Rédigé par leral.net le Mardi 25 Mars 2025 à 00:52 | | 0 commentaire(s)|

Un grand économiste m’a un jour expliqué que dans les débats sur les politiques macroéconomiques, tout était une question de facteur initial contraignant, auquel réagissaient d’autres variables. Ainsi, « Vous pouvez inverser les recommandations politiques simplement en évoquant un autre facteur déterminant », poursuivait-il. C’est précisément la démarche adoptée dans les travaux de Stephen Miran publiés juste avant sa nomination à la présidence du Comité des conseillers économiques du président américain Donald Trump. La vision de Miran s’inscrivant en phase avec celle de l’administration Trump, elle mérite une attention particulière.

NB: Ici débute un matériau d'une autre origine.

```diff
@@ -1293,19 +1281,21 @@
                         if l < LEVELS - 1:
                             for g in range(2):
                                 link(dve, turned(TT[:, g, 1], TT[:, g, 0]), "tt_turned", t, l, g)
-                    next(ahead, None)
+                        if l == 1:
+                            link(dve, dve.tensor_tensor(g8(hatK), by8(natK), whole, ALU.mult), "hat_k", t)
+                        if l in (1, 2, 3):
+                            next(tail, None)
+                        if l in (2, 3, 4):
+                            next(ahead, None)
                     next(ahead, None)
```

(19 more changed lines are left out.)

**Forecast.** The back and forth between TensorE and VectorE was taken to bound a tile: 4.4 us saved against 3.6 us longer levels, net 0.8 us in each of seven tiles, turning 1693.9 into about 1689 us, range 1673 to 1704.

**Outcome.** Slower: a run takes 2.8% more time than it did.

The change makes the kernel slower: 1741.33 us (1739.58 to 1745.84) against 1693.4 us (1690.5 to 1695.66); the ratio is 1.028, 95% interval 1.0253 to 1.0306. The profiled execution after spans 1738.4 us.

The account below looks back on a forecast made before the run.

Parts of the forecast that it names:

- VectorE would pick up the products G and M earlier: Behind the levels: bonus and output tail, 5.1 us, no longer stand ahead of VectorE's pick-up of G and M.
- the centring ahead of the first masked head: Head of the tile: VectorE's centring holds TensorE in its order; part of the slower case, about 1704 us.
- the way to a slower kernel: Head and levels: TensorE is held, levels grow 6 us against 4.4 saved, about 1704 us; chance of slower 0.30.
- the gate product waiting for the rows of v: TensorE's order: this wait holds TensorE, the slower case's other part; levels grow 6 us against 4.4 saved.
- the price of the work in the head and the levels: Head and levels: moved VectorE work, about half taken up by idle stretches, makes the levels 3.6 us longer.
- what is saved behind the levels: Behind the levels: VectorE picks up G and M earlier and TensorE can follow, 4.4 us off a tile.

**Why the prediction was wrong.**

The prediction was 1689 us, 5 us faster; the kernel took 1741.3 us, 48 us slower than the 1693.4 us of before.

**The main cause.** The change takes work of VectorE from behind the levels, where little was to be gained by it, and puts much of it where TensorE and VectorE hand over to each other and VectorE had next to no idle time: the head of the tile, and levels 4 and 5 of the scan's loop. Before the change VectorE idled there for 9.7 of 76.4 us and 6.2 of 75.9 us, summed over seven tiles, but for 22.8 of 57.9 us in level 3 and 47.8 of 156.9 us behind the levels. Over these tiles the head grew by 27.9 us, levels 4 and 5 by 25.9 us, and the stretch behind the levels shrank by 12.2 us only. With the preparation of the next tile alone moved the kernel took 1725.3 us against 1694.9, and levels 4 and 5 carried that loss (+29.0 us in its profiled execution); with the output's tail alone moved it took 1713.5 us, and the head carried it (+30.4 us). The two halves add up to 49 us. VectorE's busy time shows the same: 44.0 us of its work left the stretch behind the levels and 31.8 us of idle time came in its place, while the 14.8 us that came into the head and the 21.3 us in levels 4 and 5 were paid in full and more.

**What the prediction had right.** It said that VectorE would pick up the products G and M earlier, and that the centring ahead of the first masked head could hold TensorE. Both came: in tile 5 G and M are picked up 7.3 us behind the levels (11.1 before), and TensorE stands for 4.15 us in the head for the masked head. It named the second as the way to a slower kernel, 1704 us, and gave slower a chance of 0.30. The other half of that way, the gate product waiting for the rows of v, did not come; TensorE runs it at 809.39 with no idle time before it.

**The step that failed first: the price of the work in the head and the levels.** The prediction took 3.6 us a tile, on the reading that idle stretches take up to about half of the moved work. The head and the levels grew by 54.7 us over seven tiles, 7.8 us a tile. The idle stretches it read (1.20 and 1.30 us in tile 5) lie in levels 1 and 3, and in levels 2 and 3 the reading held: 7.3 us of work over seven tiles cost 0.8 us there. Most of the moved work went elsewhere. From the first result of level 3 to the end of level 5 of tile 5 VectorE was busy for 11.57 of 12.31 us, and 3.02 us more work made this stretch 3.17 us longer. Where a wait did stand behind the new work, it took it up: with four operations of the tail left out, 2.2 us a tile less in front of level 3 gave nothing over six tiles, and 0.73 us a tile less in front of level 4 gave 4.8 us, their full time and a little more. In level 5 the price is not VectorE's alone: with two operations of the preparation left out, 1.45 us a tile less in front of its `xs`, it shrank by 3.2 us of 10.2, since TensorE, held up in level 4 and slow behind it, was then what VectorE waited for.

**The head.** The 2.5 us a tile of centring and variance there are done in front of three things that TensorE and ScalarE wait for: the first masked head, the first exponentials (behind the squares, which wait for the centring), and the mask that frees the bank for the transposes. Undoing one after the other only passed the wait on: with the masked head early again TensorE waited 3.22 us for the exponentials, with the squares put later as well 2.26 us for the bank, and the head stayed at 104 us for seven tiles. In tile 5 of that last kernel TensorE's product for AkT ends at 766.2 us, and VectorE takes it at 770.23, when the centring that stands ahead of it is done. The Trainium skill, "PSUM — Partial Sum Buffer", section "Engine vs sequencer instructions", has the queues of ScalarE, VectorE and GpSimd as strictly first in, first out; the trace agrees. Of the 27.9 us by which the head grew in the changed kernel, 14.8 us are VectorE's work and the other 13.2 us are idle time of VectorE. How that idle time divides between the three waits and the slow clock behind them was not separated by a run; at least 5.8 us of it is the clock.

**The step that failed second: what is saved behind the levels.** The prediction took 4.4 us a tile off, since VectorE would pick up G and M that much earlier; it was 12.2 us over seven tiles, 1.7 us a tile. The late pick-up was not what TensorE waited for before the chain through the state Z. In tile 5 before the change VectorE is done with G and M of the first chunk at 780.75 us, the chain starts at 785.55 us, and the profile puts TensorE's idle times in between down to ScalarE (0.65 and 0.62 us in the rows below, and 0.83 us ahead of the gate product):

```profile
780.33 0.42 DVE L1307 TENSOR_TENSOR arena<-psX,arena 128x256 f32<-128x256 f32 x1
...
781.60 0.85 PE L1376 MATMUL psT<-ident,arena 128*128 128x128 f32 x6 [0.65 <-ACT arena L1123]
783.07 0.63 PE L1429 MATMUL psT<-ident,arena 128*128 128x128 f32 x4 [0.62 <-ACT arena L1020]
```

Le fardeau exorbitant des Trumponomics
Il est traditionnellement considéré que si les États-Unis enregistrent des déficits commerciaux chroniques, c’est parce qu’ils dépensent trop, en grande partie à cause de leurs déficits budgétaires (la variable contraignante). Or, selon Miran, le facteur véritablement déterminant réside dans l’appétit du reste du monde pour les actifs financiers américains, en particulier pour les bons du Trésor. Les pays étrangers veulent toujours plus de bons du Trésor américain pour leurs réserves de change, pour leurs transactions financières, et les États-Unis doivent creuser d’importants déficits budgétaires pour répondre à cette demande considérable.

Les flux entrants de capitaux qui en résultent maintiennent le dollar à un niveau trop élevé pour que les exportateurs américains puissent être compétitifs, ce qui entraîne des déficits commerciaux persistants.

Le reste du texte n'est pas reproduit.